Einde inhoudsopgave
Besluit bekostiging WEC 2022
Artikel 1 Begripsbepalingen
Geldend
Geldend vanaf 01-08-2022
- Bronpublicatie:
19-12-2021, Stb. 2021, 522 jo Stb. 2022, 5 (uitgifte: 04-01-2022, kamerstukken/regelingnummer: -)
14-10-2021, Stb. 2021, 522 jo Stb. 2022, 5 (uitgifte: 05-11-2021, kamerstukken/regelingnummer: -)
- Inwerkingtreding
01-08-2022
- Bronpublicatie inwerkingtreding:
17-12-2021, Stb. 2022, 13 (uitgifte: 11-01-2022, kamerstukken/regelingnummer: -)
- Vakgebied(en)
Onderwijsrecht / (Voortgezet) speciaal onderwijs
Onderwijsrecht / Algemeen
In dit besluit wordt, in alfabetische volgorde, verstaan onder:
accountant: accountant als bedoeld in artikel 393, eerste lid, van Boek 2 van het Burgerlijk Wetboek;
bevoegd gezag: bevoegd gezag als bedoeld in artikel 1 van de wet;
bijzondere school: bijzondere school als bedoeld in artikel 1 van de wet;
brancardlift: lift binnen een school, geschikt voor het vervoer van personen naar een andere etage door middel van een brancard;
centrale dienst: centrale dienst als bedoeld in artikel 1 van de wet;
commissie: de commissie, bedoeld in artikel 41, tweede lid, van de wet;
extra bekostiging: bekostiging als bedoeld in artikel 114, vierde lid, van de wet;
instelling: instelling als bedoeld in artikel 1 van de wet;
leerling: tenzij anders is bepaald een leerling:
- a.
die door een samenwerkingsverband als bedoeld in artikel 1 van de Wet op het primair onderwijs of artikel 1.1 van de Wet voortgezet onderwijs 2020 toelaatbaar is verklaard tot het speciaal onderwijs respectievelijk het voortgezet speciaal onderwijs,
- b.
van een inrichting, accommodatie of residentiële instelling als bedoeld in artikel 71c van de wet waarmee het bevoegd gezag een overeenkomst als bedoeld in genoemd artikel van de wet heeft gesloten;
leerling met een niet-Nederlandse culturele achtergrond: leerling:
- a.
die behoort tot de Molukse bevolkingsgroep;
- b.
van wie ten minste een van de ouders of voogden afkomstig is uit Griekenland, Italië, het voormalige Joegoslavië, Kaapverdië, Marokko, Portugal, Spanje, Tunesië of Turkije;
- c.
van wie ten minste een van de ouders of voogden afkomstig is uit Suriname of een van de Caribische delen van het Koninkrijk;
- d.
van wie ten minste een van de ouders of voogden als vreemdeling rechtmatig verblijf heeft als bedoeld in artikel 8, onder c of d, van de Vreemdelingenwet 2000;
- e.
van wie ten minste een van de ouders of voogden afkomstig is uit een ander niet-Engelstalig land buiten Europa, echter met uitzondering van Indonesië.

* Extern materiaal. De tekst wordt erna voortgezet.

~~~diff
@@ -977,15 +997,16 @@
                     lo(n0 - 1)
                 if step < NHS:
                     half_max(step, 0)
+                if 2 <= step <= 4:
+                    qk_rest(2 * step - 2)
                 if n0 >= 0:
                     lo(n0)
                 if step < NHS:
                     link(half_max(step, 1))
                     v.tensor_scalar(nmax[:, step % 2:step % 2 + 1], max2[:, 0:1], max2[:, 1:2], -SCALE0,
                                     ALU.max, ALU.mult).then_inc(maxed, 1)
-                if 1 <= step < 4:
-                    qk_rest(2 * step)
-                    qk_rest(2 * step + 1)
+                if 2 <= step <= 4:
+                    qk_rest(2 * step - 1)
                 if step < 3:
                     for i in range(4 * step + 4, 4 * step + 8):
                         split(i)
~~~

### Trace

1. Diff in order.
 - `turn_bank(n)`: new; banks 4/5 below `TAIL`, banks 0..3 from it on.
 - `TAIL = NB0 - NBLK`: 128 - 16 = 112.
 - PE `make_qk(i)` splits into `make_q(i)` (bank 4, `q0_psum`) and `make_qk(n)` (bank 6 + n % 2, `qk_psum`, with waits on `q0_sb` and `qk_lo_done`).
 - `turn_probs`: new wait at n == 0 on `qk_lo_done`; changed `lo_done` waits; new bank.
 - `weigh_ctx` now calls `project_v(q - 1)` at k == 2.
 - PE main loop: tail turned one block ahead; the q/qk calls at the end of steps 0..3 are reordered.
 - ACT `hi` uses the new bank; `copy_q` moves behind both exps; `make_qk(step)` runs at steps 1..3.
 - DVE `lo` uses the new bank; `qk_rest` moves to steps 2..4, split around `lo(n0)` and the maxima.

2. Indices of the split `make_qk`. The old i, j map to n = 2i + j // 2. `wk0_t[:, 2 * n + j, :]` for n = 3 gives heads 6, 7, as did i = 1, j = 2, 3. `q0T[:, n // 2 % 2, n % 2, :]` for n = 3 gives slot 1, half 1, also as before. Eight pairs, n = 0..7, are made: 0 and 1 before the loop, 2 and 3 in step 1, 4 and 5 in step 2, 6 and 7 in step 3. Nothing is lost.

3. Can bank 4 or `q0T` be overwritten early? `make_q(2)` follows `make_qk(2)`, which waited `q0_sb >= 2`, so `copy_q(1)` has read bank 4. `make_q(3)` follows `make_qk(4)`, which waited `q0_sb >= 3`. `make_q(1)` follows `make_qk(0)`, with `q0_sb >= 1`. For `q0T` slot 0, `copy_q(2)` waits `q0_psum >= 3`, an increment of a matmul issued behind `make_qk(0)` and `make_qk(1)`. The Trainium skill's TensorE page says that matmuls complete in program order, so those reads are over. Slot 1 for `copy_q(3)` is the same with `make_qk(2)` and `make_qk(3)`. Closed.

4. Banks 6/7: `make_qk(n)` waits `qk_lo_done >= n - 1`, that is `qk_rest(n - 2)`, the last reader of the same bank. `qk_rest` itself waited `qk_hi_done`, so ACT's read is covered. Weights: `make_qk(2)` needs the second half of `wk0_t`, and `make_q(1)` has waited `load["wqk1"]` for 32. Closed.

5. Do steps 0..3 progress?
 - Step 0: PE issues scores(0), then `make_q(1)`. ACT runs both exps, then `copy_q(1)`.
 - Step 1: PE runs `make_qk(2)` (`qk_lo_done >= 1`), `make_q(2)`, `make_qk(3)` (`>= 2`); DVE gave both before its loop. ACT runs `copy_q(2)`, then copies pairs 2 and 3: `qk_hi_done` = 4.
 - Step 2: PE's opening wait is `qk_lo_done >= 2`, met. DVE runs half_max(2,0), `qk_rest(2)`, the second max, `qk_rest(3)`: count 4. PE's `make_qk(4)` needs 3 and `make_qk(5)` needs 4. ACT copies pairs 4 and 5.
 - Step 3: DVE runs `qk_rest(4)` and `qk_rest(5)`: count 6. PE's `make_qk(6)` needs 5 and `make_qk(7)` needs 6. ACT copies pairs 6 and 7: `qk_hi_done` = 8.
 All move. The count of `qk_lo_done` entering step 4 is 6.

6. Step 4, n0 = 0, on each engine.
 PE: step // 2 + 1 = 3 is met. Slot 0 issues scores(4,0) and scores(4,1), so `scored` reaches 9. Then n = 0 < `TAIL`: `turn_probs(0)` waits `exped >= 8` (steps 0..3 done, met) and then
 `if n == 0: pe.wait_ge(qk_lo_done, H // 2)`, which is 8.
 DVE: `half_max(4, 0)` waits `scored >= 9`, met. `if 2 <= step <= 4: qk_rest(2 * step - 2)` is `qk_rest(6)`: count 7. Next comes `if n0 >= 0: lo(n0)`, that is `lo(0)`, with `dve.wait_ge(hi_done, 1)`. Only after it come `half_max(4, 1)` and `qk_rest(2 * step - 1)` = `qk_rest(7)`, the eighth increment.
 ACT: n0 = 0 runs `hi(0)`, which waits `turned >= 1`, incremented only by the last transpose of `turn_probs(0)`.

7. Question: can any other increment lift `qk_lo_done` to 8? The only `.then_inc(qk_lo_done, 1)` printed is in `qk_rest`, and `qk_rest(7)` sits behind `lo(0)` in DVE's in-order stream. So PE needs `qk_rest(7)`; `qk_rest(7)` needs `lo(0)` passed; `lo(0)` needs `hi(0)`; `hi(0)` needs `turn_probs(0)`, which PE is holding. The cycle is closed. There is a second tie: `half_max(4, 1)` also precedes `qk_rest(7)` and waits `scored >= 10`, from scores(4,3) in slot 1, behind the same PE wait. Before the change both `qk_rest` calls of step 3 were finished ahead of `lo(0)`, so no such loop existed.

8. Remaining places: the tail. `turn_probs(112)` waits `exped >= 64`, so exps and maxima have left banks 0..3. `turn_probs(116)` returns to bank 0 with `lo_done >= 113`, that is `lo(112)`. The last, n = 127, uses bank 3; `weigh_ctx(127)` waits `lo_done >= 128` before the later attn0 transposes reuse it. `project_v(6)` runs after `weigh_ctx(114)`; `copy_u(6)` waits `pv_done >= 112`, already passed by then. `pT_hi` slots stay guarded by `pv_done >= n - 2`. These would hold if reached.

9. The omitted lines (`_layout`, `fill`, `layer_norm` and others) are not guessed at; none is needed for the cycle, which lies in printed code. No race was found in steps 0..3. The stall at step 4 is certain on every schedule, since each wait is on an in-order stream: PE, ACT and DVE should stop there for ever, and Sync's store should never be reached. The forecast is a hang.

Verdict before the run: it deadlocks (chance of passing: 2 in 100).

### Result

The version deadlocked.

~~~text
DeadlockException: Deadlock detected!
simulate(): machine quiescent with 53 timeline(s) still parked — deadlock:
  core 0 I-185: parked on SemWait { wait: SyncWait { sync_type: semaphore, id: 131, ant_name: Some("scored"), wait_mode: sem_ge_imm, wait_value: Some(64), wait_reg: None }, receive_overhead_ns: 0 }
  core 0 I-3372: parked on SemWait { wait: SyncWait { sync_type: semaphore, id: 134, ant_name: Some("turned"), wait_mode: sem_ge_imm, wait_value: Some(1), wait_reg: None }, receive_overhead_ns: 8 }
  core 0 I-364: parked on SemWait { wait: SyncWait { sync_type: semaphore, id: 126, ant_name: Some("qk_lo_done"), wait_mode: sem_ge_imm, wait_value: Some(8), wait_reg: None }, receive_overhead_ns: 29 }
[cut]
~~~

nevenvestiging: nevenvestiging als bedoeld in artikel 76a of 76b van de wet;
Onze Minister: Onze Minister voor Basis- en Voortgezet Onderwijs en Media;
openbare school: openbare school als bedoel in artikel 1 van de wet;
ouders: ouders, voogden en verzorgers;
school: school als bedoeld in artikel 1 van de wet;
schoolbad: bad voor watergewenning of hydrotherapie in gebruik bij en door een of meer scholen;
schooljaar: tijdvak van 1 augustus tot en met 31 juli daaropvolgend;
teldatum: de datum, bedoeld in artikel 116 van de wet;
wet: Wet op de expertisecentra.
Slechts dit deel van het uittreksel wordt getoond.